CARRABASSETT VALLEY — The use of a pair of skidders instead of a helicopter for part of the construction of a new $3-million Skyline Quad chairlift has helped Sugarloaf keep the project on time and on budget, a spokesman for the resort said recently.
“We didn’t have to fly any concrete in, which we thought we might have to, so we actually saved some money there,” said Ethan Austin, communications manager for the resort. “We were able to do it all with skidders and rigging up some counterweights and things like that. Basically we were able to just back it down on skidders with buckets on them.”
Cement trucks delivering the concrete were able to drive up the mountain’s main work road, Binder, where the concrete was then transferred to the skidders.
But the chopper will fly too, likely in early September, when the resort begins the process of installing the towers that hold the 21 tons of steel cable that will haul chairs up the face of the mountain over some of the resort’s steepest terrain, Austin said.
The new four-passenger chairlift, manufactured by Doppelmayr-Garventa, replaces the aging two-passenger Spillway East and Spillway West lifts.

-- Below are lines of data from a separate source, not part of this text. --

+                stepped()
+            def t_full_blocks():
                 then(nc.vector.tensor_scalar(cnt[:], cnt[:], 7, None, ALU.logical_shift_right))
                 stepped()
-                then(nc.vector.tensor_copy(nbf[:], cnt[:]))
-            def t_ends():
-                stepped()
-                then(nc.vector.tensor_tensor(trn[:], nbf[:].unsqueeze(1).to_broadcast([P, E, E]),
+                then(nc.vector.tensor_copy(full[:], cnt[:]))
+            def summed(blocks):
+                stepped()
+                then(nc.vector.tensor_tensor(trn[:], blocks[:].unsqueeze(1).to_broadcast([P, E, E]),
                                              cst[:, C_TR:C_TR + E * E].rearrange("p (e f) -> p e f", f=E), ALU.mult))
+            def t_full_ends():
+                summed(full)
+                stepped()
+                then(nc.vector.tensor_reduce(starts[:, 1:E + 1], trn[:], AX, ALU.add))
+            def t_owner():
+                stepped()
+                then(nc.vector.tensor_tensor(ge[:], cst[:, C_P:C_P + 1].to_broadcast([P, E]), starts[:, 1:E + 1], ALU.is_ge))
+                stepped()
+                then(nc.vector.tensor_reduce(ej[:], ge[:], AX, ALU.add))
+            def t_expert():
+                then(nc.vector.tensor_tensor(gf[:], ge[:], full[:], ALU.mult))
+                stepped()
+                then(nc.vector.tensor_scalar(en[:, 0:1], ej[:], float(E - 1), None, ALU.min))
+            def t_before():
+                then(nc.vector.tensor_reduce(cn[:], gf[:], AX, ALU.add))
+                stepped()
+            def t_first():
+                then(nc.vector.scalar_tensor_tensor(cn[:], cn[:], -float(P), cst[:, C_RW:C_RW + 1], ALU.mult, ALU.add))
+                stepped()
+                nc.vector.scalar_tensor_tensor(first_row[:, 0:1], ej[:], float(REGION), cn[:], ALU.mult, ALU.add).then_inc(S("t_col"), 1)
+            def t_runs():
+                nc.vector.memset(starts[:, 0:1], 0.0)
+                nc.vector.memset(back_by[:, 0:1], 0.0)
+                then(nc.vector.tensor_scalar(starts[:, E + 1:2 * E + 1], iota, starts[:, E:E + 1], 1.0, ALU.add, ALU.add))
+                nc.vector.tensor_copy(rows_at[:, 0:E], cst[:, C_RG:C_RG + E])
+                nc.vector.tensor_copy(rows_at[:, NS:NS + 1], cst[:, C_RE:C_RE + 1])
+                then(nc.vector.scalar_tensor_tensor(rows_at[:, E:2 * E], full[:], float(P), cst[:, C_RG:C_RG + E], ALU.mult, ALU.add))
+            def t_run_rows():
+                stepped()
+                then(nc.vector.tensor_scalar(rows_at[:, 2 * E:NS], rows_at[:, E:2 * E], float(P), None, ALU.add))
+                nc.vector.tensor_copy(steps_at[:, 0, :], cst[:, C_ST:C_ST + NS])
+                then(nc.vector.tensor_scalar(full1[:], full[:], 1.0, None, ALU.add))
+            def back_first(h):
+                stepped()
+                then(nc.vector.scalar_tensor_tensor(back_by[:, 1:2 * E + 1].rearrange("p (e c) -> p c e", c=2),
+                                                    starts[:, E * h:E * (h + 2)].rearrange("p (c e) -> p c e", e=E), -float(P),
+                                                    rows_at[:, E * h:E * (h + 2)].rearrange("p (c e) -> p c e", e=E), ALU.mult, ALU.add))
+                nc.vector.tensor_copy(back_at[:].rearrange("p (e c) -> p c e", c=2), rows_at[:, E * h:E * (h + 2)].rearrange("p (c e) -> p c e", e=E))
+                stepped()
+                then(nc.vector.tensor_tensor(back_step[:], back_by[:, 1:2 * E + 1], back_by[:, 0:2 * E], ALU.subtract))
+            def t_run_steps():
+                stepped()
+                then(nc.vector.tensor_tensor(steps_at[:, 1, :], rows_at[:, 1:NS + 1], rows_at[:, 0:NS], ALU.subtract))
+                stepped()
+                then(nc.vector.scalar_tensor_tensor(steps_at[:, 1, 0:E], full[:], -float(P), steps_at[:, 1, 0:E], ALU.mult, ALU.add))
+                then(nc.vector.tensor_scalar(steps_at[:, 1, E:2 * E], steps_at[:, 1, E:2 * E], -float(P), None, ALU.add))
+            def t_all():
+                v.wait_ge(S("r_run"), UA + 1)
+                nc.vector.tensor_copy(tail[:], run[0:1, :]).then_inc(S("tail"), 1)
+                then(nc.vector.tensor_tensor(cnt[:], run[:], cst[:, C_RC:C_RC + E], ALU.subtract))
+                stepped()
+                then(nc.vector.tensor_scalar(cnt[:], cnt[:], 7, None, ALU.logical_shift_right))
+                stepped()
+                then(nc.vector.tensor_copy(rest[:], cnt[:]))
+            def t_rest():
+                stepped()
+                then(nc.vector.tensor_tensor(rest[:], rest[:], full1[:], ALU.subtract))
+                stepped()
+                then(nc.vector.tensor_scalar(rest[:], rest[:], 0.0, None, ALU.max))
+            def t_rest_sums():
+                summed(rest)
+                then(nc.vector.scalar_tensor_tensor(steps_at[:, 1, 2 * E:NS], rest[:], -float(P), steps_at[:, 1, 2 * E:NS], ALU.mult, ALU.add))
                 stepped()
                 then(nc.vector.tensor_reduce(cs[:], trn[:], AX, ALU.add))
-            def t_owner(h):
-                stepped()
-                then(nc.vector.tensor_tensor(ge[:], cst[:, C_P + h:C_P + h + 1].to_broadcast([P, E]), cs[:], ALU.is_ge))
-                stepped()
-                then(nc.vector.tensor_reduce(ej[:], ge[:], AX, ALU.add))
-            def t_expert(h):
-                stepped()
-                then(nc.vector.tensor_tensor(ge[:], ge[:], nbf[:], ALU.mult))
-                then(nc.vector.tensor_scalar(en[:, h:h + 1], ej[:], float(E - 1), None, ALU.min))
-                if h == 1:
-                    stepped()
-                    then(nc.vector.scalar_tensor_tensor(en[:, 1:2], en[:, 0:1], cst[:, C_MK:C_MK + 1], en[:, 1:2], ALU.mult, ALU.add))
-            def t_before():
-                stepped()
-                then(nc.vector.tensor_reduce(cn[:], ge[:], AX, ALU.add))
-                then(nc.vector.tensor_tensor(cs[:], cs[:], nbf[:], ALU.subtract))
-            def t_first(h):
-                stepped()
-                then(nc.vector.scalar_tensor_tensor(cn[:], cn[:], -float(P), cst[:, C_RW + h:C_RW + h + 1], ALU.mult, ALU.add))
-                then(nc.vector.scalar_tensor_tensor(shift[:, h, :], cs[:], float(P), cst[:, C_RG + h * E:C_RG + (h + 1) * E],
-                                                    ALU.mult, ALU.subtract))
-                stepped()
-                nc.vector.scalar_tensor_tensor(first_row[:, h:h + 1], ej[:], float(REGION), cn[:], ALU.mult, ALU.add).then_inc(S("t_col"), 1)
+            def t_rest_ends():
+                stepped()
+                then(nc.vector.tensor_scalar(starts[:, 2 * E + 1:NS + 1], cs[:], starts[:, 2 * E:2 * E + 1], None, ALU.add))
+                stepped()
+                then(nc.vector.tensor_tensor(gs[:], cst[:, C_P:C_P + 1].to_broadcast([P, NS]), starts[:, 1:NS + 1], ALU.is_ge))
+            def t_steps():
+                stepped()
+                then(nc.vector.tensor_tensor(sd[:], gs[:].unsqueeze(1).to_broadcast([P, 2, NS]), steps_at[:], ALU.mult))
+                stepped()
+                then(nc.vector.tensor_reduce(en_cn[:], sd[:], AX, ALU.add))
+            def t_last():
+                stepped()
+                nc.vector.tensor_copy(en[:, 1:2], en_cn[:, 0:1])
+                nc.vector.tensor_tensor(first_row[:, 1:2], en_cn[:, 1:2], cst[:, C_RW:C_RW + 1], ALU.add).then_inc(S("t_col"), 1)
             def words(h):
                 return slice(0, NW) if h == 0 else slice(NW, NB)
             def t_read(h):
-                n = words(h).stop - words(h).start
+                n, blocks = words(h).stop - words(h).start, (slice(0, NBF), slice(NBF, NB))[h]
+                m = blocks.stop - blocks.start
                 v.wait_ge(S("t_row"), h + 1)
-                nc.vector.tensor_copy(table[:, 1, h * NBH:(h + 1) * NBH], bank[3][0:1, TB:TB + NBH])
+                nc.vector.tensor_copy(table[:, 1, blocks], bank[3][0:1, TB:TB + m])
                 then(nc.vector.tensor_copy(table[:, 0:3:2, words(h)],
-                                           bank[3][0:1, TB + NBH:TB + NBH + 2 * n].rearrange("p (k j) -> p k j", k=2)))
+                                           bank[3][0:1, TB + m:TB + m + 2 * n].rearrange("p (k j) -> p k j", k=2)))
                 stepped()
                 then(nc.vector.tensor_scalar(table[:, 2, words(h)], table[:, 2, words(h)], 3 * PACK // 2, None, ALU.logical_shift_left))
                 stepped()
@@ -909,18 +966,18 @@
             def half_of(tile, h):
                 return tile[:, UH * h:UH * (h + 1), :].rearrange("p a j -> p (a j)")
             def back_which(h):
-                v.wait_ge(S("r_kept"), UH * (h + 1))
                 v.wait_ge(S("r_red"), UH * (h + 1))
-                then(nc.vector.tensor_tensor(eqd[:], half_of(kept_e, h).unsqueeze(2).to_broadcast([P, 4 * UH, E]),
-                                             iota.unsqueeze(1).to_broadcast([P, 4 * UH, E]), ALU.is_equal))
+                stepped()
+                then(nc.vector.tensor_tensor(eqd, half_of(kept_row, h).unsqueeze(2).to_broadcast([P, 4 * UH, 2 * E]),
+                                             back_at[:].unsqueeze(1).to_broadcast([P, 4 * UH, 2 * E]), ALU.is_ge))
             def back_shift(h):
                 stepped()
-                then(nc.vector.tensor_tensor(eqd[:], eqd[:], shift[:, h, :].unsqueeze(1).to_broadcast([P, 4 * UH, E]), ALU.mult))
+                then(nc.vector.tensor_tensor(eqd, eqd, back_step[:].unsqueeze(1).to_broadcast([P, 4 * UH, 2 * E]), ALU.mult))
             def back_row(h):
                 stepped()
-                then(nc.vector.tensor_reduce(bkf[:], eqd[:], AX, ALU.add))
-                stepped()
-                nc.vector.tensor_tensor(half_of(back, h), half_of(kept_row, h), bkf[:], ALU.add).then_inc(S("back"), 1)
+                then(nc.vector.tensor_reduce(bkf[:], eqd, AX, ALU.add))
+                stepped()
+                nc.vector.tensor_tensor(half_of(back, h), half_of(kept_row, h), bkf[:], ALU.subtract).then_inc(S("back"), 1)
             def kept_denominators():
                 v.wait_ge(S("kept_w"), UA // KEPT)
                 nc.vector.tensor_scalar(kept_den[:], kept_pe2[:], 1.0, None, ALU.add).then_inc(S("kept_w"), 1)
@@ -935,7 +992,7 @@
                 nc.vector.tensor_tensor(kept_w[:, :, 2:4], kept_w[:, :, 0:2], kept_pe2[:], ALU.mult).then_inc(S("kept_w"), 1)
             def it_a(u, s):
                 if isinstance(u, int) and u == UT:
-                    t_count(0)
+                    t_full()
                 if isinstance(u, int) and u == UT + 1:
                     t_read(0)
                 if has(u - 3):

Spillway East was the scene of a mishap in December 2010 when high winds and an in-progress lift adjustment led to a derailment that caused several chairs to drop to the snow below, injuring six passengers.
A derailment is when the cable carrying the chairs comes off the tracks which carry the cable over the chairlift towers.
That lift was repaired and eventually reopened for the end of the 2010-11 ski season, but Sugarloaf’s parent companies, Boyne Resorts and CNL Lifestyle Properties, had previously decided to replace the lift with the new chairlift as part of a 10-year expansion and development plan at the resort.
The new chairlift will be the first above-the-ground lift to go in at the mountain since the Whiffletree Quad, a four-passenger detachable chairlift, was installed on the east side of the resort in 1997, according to Brad Larsen, the resort’s director of sales and marketing.
Austin said work on the new lift is expected to be completed by the resort’s annual homecoming weekend Oct. 7-9. But the lift is not expected to carry any skiers until later in the ski season, most likely mid-to-late December.
Austin said he believed the resort will stick to a traditional opening plan with snowmaking scheduled to start on the trails served by the resort’s SuperQuad chairlift. He said that lift was also the benefactor of a $500,000 investment of new circuitry, converting the lift’s analogue control panels to a digital system. The new controls are expected to help keep the lift running more efficiently and decrease the frequency of unintended stops, Austin said.
Other improvements at Sugarloaf this summer have included an expansion to and refinement of its newest gladed skiing area, Brackett Basin, which stretches between Sugarloaf’s eastern slopes and the western slopes of neighboring Burnt Mountain.
The tree work has been going on for much of the summer and done in accordance to a plan developed by the resort with guidance from the Maine Department of Environmental Protection and the Department of Inland Fisheries and Wildlife. Austin said alpine habitats and nesting areas for vulnerable species of plants, animals and birds like Bicknell’s Thrush were left untouched as part of the forest thinning effort.